### Stored records

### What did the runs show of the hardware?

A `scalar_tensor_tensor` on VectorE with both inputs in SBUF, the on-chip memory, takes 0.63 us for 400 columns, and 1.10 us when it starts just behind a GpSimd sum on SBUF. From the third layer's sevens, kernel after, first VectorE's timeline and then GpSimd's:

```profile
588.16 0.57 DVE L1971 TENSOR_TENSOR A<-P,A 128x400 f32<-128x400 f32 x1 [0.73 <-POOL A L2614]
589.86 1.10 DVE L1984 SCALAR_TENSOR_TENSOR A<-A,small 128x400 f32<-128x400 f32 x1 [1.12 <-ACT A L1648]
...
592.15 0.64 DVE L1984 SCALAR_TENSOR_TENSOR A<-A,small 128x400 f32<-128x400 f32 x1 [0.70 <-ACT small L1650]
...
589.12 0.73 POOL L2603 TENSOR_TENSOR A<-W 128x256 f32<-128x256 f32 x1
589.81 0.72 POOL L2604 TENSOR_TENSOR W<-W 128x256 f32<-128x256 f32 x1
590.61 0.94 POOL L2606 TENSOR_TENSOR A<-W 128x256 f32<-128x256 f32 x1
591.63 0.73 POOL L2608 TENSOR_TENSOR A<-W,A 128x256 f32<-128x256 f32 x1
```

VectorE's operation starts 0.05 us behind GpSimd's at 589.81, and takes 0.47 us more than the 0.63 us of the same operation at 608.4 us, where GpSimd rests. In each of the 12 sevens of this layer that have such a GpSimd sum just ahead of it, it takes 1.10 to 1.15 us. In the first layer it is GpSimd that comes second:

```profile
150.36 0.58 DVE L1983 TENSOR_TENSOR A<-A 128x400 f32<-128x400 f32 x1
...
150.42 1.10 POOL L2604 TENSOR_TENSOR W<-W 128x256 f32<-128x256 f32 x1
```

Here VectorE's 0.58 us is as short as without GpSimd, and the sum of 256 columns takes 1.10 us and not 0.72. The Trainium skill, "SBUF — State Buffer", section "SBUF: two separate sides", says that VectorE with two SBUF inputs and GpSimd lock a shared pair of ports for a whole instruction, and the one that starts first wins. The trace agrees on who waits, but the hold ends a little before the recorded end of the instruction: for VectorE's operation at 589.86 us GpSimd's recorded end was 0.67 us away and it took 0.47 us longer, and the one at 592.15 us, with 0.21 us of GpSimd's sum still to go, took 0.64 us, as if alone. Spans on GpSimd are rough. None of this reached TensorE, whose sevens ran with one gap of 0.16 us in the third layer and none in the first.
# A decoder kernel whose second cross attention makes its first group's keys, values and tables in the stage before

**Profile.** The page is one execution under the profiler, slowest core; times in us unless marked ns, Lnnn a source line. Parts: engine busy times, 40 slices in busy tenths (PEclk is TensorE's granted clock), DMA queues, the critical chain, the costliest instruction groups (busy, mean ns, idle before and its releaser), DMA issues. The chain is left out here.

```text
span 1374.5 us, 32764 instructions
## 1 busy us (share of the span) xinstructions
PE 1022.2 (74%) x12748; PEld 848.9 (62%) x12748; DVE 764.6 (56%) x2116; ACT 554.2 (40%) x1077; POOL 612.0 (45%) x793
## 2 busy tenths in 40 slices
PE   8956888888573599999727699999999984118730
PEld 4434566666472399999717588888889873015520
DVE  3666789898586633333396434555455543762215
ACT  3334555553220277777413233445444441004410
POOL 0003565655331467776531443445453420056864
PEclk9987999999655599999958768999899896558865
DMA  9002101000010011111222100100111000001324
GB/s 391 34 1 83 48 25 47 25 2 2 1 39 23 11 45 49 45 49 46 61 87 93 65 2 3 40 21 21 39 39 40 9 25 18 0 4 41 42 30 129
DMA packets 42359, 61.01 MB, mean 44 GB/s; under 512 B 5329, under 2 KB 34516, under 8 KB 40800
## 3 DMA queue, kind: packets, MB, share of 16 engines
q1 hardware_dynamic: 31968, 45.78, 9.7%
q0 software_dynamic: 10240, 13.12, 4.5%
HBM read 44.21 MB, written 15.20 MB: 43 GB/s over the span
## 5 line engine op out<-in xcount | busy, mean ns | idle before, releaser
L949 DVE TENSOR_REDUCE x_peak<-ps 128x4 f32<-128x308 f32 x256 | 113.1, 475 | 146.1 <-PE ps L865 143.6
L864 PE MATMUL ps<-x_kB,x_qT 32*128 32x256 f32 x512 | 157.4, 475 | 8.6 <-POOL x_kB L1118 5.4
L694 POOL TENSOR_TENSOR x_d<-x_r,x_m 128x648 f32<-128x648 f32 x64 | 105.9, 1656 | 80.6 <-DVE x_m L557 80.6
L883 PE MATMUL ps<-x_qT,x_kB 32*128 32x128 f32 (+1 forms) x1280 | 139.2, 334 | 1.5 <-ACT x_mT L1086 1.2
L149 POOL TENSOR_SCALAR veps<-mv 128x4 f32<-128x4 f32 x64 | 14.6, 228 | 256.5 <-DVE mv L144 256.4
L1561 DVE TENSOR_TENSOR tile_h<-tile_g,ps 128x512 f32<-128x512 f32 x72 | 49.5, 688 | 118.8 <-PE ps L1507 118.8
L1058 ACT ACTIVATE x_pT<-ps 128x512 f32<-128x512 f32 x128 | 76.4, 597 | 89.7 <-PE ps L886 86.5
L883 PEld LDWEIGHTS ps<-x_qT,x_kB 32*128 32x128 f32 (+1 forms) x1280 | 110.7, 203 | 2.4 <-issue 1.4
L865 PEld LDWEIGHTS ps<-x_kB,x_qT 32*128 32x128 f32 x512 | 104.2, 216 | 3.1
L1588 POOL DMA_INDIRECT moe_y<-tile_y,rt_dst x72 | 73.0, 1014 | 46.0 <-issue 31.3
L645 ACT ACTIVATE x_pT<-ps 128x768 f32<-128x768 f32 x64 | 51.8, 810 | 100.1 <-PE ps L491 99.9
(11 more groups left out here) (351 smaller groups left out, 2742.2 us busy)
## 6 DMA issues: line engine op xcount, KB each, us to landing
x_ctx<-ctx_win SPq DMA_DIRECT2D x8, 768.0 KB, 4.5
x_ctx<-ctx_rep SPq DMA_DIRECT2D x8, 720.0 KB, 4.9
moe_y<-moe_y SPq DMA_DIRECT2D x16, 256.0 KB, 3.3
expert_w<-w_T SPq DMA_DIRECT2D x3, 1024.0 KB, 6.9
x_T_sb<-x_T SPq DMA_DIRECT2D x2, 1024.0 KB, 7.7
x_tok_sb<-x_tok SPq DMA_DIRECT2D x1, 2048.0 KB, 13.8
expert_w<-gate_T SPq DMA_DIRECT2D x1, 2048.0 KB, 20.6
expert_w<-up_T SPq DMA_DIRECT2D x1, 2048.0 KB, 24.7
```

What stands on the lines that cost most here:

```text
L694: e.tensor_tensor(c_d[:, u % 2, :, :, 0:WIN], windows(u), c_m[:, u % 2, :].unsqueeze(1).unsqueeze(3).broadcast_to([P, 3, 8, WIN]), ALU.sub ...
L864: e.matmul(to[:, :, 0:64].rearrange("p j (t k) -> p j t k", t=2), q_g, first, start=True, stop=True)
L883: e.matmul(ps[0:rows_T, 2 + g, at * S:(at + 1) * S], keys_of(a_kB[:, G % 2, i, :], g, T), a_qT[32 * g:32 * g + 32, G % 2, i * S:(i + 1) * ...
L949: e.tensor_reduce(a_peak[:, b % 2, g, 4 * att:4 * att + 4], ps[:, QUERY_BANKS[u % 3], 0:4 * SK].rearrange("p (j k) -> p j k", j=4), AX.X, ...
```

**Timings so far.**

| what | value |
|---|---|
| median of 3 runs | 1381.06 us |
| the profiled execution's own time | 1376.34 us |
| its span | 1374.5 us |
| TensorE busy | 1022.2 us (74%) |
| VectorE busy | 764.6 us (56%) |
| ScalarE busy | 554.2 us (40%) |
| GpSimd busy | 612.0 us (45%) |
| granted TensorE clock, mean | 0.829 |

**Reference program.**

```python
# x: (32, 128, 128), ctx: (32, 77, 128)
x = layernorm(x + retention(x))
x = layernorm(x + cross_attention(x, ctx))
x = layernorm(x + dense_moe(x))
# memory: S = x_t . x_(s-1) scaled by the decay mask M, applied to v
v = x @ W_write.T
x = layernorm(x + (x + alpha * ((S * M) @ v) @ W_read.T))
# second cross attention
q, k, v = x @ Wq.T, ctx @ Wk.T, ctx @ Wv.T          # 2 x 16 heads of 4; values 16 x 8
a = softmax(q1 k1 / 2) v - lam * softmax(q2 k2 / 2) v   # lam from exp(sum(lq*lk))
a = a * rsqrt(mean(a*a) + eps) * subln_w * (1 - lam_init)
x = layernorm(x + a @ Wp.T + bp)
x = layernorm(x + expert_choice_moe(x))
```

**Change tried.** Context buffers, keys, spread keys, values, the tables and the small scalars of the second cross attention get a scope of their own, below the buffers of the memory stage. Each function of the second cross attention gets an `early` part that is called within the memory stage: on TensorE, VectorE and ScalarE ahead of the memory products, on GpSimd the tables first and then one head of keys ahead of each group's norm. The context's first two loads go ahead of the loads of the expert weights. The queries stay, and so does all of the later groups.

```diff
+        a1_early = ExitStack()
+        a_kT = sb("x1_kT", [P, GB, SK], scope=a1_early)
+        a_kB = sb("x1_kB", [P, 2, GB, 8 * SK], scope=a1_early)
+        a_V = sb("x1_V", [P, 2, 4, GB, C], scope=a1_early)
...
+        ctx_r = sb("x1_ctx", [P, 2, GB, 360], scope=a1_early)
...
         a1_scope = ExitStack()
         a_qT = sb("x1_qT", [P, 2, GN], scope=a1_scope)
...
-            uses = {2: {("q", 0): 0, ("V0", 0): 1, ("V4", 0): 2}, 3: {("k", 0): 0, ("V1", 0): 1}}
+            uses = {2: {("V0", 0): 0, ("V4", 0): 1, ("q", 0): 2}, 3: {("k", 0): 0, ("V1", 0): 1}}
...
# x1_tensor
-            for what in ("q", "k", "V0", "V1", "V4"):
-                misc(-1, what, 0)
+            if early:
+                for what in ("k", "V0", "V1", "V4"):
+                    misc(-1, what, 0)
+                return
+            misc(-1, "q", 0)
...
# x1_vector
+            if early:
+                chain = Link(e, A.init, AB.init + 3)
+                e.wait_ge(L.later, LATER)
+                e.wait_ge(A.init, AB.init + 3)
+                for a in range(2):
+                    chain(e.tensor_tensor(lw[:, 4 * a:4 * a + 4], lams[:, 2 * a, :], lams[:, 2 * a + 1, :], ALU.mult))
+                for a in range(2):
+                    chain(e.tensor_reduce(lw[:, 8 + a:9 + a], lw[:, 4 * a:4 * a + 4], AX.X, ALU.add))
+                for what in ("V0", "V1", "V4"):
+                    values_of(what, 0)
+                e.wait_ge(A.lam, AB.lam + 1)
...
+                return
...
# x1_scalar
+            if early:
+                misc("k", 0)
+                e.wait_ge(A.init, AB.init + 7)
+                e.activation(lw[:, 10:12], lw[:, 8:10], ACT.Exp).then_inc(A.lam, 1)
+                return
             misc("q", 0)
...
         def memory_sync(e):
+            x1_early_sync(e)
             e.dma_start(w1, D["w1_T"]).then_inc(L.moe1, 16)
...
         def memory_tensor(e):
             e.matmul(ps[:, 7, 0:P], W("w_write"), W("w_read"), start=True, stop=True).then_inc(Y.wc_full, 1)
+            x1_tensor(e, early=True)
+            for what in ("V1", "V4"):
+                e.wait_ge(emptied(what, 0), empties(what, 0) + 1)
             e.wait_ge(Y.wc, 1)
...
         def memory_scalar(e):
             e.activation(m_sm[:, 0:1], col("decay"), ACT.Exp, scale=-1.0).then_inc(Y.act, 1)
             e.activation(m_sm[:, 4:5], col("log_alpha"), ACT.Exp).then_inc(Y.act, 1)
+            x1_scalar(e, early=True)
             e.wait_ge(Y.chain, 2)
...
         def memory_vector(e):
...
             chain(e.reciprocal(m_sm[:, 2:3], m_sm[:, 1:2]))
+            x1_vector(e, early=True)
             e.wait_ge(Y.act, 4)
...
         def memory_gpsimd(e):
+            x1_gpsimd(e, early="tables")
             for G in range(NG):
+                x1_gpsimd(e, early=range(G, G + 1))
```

### TASK DESCRIPTION
Out of the preceding entries, pull every line containing the string "tenths".

### ANSWER SPACE
**Profile.** The page is one execution under the profiler, slowest core; times in us unless marked ns, Lnnn a source line. Parts: engine busy times, 40 slices in busy tenths (PEclk is TensorE's granted clock), DMA queues, the critical chain, the costliest instruction groups (busy, mean ns, idle before and its releaser), DMA issues. The chain is left out here.
## 2 busy tenths in 40 slices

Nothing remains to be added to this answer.